We have a plan. We have a contract. We have the money.

Sugar doesn't want to sell, so we are hearing a long list of reasons as to why we should not exercise the option and buy the land. There is NO plausible reason for not buying the land now. The reasons being given are so lame they are embarrassing.

I was driving up from Miami last night and thinking of the old 60's song: How many times can a man turn his head and pretend that he just doesn't see?

Our leaders are turning their heads and pretending they just don't see. It's time for us to prove that Florida is not a hopelessly stupid state that is going to destroy itself from cowardice and willful ignorance. Every single person in this County and in this region and in this state needs to take the time to educate our politicians and demand action.

We need to tell our very own legislative delegation that we are depending on them - not just to vote right, but to educate their colleagues and make the purchase happen.

Check your Stuart News. Go to SavingFLwater.com. Go to rivercrisis.com. All of them have the contact information to make your voice heard. Email your friends. Put it on Facebook. Shout it from the rooftops.

The state government needs to start the process of closing on the US Sugar option and they need to do it NOW.

I was told last week by a Tallahassee insider that "It ain't gonna happen." They say we have a snowball's chance in Hell of making the state to buy the land.

That doesn't mean we should give up. It means that NOW and for the next two months we've got to move Heaven and Earth to get that snowball safely out of Hell. There is just too much to lose if we don't.

This weekend I watched a movie I hadn't seen in more than fifty years: To Kill a Mockingbird. It's about doing the right thing. One of our legislators told the Stuart News he couldn't commit to the purchase because we have to make decisions based on science rather than emotion.
We've got the science that says we need 360,000 acre feet of storage south of the Lake. There is no science that says we don't need it there. We've got the opportunity. Clearly that opportunity won't come again.

We are not asking them to make a decision based on emotion. We are asking them:

TO DO THE RIGHT THING.

It's a sin to kill a mockingbird.

It's a sin to kill our river and our Everglades.

It's time for us to do our part and have everyone who can pick up a phone or send an email, or buttonhole a politician tell them:
BUY THE LAND AND SEND THE WATER SOUTH.

3 comments:

Adam said...

Gee.
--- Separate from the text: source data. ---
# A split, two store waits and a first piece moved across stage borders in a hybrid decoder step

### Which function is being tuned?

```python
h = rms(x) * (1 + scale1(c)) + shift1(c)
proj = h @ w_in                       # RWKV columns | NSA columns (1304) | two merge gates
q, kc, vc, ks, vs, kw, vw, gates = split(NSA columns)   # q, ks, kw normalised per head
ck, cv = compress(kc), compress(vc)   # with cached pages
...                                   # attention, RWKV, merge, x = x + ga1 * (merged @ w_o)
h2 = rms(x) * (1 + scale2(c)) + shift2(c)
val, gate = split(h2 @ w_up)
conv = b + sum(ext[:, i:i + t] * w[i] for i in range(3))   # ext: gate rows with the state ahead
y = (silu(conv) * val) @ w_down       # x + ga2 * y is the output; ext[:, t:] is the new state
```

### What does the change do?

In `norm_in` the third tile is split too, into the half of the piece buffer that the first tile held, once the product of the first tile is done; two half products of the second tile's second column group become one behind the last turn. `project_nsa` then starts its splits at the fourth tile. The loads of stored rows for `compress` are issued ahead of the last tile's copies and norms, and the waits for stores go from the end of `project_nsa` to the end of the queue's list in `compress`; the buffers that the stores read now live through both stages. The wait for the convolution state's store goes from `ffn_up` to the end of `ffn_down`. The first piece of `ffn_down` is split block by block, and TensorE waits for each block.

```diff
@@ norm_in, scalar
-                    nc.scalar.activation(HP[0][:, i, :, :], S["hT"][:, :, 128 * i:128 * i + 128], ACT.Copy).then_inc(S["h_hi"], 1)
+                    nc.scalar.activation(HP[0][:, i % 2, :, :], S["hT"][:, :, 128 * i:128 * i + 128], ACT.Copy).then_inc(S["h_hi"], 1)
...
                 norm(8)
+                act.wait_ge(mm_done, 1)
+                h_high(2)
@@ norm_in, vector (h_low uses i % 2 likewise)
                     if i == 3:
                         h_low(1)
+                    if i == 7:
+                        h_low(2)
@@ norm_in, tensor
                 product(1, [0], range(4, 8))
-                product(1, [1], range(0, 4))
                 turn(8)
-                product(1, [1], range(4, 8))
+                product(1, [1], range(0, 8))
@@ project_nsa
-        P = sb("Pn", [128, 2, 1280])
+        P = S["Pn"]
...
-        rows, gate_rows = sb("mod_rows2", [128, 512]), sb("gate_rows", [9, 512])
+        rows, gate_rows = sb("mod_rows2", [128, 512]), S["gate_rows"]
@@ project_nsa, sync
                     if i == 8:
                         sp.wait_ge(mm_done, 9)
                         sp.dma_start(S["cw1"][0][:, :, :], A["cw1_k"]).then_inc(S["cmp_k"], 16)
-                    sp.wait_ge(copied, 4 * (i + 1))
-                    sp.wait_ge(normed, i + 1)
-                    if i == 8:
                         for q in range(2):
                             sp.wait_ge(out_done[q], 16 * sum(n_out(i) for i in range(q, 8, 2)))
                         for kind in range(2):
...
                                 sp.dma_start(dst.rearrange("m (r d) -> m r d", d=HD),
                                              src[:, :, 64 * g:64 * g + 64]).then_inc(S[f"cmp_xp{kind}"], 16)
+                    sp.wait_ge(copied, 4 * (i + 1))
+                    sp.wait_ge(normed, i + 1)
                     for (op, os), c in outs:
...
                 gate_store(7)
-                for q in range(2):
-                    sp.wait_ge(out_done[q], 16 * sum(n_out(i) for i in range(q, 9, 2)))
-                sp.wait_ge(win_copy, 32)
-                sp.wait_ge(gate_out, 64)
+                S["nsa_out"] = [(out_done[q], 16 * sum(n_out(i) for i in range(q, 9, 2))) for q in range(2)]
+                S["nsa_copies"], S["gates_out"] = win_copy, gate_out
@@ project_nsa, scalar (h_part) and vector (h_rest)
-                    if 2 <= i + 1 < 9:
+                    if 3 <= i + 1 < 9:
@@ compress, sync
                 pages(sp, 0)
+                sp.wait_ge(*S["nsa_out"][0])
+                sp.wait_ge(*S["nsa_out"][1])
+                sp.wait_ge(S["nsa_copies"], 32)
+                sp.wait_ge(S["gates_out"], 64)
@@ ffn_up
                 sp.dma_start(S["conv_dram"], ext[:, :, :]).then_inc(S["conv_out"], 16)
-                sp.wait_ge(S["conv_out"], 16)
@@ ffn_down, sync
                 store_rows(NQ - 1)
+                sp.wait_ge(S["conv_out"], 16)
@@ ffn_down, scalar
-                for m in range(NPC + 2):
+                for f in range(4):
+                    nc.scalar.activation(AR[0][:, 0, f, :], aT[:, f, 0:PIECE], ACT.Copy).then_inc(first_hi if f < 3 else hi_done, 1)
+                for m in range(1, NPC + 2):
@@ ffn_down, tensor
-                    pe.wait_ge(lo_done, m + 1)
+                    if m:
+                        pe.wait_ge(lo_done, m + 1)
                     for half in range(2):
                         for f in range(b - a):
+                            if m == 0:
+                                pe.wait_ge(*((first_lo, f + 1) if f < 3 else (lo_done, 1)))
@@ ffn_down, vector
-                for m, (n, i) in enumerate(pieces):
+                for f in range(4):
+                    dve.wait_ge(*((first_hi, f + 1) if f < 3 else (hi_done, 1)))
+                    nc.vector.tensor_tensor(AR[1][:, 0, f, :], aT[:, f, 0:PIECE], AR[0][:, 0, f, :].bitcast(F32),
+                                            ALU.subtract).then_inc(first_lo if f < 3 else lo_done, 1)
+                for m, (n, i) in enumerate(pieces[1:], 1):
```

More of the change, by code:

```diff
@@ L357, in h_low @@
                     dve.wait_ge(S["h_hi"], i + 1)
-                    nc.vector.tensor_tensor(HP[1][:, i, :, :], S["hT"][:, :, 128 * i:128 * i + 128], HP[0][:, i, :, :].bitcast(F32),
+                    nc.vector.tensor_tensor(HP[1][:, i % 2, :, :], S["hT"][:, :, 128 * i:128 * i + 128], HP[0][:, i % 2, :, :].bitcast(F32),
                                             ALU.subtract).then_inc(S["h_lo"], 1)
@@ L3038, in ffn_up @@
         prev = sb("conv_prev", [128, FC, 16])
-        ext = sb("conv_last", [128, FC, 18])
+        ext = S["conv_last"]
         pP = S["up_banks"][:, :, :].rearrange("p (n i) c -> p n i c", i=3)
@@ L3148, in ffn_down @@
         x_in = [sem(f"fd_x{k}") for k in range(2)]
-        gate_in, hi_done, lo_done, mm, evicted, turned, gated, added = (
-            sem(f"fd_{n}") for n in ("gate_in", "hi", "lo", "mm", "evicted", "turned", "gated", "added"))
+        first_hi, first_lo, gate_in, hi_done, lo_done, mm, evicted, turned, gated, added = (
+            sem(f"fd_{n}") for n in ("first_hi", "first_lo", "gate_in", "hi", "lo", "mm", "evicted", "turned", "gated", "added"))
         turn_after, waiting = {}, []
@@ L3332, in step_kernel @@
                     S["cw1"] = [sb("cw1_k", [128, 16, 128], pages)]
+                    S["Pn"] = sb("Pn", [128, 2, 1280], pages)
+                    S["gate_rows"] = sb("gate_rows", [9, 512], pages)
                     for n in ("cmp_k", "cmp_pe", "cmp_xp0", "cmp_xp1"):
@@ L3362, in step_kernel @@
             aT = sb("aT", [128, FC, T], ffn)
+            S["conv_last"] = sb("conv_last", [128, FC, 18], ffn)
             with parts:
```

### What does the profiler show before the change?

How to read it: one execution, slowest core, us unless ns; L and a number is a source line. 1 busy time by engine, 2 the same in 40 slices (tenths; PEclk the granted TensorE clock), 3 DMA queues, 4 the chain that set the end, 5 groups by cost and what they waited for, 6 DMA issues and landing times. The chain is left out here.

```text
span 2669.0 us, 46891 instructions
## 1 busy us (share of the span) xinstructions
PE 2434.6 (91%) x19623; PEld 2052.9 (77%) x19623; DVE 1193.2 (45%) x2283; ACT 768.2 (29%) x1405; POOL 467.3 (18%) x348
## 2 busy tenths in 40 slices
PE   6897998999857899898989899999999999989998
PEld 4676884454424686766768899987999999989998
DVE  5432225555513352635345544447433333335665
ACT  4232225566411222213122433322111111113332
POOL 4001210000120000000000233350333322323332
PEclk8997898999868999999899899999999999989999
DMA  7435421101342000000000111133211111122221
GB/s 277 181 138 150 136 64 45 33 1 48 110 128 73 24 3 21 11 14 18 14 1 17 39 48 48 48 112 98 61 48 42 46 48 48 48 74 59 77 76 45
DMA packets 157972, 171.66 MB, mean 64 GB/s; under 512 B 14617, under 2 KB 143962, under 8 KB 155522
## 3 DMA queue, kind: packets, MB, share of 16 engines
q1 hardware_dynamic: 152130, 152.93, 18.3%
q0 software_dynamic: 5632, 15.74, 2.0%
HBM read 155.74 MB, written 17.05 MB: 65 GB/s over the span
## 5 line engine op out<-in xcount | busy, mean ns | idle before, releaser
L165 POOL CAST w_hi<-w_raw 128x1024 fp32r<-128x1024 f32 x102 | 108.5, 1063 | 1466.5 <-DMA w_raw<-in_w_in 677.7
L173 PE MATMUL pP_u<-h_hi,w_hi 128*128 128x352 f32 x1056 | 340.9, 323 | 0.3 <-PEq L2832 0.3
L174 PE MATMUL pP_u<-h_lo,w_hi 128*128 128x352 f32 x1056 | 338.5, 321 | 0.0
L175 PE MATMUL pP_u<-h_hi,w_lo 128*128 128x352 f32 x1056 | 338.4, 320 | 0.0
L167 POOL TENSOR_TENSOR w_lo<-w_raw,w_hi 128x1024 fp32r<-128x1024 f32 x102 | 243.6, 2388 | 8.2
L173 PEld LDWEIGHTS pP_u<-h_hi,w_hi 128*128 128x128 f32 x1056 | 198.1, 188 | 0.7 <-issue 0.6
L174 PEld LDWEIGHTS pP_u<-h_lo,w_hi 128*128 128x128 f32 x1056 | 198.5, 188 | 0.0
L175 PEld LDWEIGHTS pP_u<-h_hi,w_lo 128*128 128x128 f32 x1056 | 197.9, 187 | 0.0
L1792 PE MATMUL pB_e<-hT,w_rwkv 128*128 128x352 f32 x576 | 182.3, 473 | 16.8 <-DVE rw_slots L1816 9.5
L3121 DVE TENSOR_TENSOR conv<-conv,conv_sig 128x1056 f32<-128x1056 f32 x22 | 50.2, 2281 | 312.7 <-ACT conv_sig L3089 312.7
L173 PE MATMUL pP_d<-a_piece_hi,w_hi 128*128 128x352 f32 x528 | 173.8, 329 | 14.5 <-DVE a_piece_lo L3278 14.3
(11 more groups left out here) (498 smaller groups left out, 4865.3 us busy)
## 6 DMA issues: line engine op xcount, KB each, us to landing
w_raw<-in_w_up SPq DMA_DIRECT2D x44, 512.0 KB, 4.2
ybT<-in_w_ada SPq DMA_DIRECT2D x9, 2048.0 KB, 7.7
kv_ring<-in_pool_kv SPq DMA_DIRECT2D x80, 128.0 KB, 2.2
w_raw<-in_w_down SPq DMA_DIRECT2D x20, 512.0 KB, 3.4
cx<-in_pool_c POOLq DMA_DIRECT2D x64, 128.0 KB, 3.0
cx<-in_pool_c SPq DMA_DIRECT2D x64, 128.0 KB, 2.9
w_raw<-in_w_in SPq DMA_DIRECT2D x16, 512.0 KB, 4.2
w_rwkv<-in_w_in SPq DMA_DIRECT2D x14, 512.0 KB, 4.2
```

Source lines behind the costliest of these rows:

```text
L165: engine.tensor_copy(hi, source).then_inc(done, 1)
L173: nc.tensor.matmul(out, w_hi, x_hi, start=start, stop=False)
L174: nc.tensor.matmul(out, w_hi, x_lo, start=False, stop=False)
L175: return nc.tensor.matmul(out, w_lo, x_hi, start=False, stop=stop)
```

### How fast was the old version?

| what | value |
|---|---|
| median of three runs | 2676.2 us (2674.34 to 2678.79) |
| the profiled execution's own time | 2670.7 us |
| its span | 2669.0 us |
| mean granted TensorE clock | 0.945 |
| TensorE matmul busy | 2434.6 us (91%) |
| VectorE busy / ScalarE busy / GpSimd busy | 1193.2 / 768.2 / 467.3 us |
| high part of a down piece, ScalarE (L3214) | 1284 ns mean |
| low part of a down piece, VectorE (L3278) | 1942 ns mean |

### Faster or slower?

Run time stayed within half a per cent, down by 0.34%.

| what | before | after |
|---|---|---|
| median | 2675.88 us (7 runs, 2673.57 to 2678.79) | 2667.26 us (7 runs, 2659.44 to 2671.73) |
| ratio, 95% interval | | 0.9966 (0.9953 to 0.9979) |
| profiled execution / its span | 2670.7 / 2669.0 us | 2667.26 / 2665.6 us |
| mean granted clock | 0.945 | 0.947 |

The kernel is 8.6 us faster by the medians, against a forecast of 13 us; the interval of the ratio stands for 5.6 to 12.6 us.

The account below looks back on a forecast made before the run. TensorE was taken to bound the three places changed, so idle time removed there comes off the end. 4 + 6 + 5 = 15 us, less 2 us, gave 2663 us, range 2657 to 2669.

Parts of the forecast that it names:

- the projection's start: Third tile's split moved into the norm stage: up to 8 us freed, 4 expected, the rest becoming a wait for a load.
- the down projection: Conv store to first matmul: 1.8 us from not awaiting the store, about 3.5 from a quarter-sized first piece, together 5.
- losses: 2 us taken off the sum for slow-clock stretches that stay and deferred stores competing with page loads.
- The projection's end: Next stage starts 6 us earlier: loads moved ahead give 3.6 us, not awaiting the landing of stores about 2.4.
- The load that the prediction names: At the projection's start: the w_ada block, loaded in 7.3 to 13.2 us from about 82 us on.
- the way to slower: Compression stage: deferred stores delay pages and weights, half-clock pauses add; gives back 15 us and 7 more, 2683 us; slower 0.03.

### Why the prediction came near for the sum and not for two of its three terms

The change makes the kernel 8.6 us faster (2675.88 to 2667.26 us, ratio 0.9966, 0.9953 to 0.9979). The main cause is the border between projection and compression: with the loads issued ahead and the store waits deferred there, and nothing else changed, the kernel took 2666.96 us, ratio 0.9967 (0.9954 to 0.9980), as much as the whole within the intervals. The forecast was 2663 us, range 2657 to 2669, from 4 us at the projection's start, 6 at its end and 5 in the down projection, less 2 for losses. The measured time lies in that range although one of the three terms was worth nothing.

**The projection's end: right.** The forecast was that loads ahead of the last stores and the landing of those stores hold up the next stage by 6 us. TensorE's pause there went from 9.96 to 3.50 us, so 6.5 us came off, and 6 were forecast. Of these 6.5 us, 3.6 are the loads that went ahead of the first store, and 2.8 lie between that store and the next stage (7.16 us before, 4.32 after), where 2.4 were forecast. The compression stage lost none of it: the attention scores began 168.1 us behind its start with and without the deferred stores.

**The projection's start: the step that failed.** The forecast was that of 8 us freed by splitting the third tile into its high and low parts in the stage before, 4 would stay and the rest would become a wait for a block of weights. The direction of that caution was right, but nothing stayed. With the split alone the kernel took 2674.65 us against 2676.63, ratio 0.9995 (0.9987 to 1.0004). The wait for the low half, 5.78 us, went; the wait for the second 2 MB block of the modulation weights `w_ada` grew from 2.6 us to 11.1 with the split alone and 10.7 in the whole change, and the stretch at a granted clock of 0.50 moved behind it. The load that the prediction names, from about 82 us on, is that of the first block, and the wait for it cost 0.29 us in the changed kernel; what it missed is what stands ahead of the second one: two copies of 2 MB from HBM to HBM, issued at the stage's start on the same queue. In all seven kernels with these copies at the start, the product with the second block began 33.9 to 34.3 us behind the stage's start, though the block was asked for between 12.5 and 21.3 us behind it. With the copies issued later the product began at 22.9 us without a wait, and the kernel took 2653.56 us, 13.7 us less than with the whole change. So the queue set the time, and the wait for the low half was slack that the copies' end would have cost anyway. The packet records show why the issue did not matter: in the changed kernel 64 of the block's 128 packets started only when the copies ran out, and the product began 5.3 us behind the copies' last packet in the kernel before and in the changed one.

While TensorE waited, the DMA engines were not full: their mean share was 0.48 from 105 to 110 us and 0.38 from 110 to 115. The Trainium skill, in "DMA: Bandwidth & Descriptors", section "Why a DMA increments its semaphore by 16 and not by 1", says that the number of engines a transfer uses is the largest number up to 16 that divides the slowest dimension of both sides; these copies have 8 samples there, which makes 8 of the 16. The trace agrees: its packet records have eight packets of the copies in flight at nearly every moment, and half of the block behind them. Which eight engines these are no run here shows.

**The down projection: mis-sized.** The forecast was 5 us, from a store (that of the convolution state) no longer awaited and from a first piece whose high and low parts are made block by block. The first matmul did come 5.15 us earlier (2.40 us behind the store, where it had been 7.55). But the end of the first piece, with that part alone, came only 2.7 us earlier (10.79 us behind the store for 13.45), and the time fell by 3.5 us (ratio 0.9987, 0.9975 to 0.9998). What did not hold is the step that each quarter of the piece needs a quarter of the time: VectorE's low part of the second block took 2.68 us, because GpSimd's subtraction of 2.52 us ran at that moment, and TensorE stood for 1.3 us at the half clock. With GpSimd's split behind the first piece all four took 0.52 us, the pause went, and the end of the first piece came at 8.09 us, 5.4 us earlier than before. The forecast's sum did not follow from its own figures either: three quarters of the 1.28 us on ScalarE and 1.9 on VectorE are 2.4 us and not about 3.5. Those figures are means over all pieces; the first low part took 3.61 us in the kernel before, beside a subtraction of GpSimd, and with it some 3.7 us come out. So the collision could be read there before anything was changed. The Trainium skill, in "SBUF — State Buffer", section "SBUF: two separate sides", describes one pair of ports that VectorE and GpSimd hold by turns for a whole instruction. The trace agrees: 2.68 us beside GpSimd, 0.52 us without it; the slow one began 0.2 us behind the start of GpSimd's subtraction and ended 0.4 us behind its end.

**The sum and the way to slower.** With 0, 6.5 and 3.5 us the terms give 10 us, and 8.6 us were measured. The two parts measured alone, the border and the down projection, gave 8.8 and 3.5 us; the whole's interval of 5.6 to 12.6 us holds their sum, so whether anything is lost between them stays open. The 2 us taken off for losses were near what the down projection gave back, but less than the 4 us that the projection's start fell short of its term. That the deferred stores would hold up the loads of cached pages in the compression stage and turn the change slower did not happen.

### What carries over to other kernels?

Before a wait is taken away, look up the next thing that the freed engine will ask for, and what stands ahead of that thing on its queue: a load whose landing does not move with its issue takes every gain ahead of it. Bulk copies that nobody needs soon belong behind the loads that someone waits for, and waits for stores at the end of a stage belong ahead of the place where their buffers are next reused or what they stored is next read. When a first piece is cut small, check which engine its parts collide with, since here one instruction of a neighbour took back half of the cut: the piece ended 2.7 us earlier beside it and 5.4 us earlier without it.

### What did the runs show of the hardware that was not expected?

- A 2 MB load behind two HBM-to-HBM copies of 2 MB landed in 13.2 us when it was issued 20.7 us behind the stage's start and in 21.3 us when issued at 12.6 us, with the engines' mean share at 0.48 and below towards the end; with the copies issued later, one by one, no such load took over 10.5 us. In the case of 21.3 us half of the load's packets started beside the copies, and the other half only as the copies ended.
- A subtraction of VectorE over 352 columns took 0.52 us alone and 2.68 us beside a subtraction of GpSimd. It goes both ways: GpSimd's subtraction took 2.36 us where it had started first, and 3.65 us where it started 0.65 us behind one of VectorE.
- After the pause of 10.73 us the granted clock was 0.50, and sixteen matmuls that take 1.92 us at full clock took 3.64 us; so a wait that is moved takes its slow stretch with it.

I wonder what the economic benefits of having a drinkable aquifer for Miami to pump out of are?

Anonymous said...

Meanwhile, the rock mining industry that is primarily responsible for the threats to our drinking water aquifer is petitioning the state legislature to remove all "fees" charged per ton in order to defray the costs of reacting to a water emergency. Un-real. Only in Flori-duh.

Anonymous said...

What is lost in all this is that the black muck that they grow sugar cane is oxidizing away to nothing and has been doing so for close to 100 years going back to when the land was drained. Dirty little secret by Big Sugar that sooner than later those lands will be worthless for farming, what then? Underneath the muck? Chalky white limestone and what grows in that? So why if farming in those muck lands is a time limited activity do they want to hold on to it so badly now. There is more than meets the eye here. Extortion comes to mind.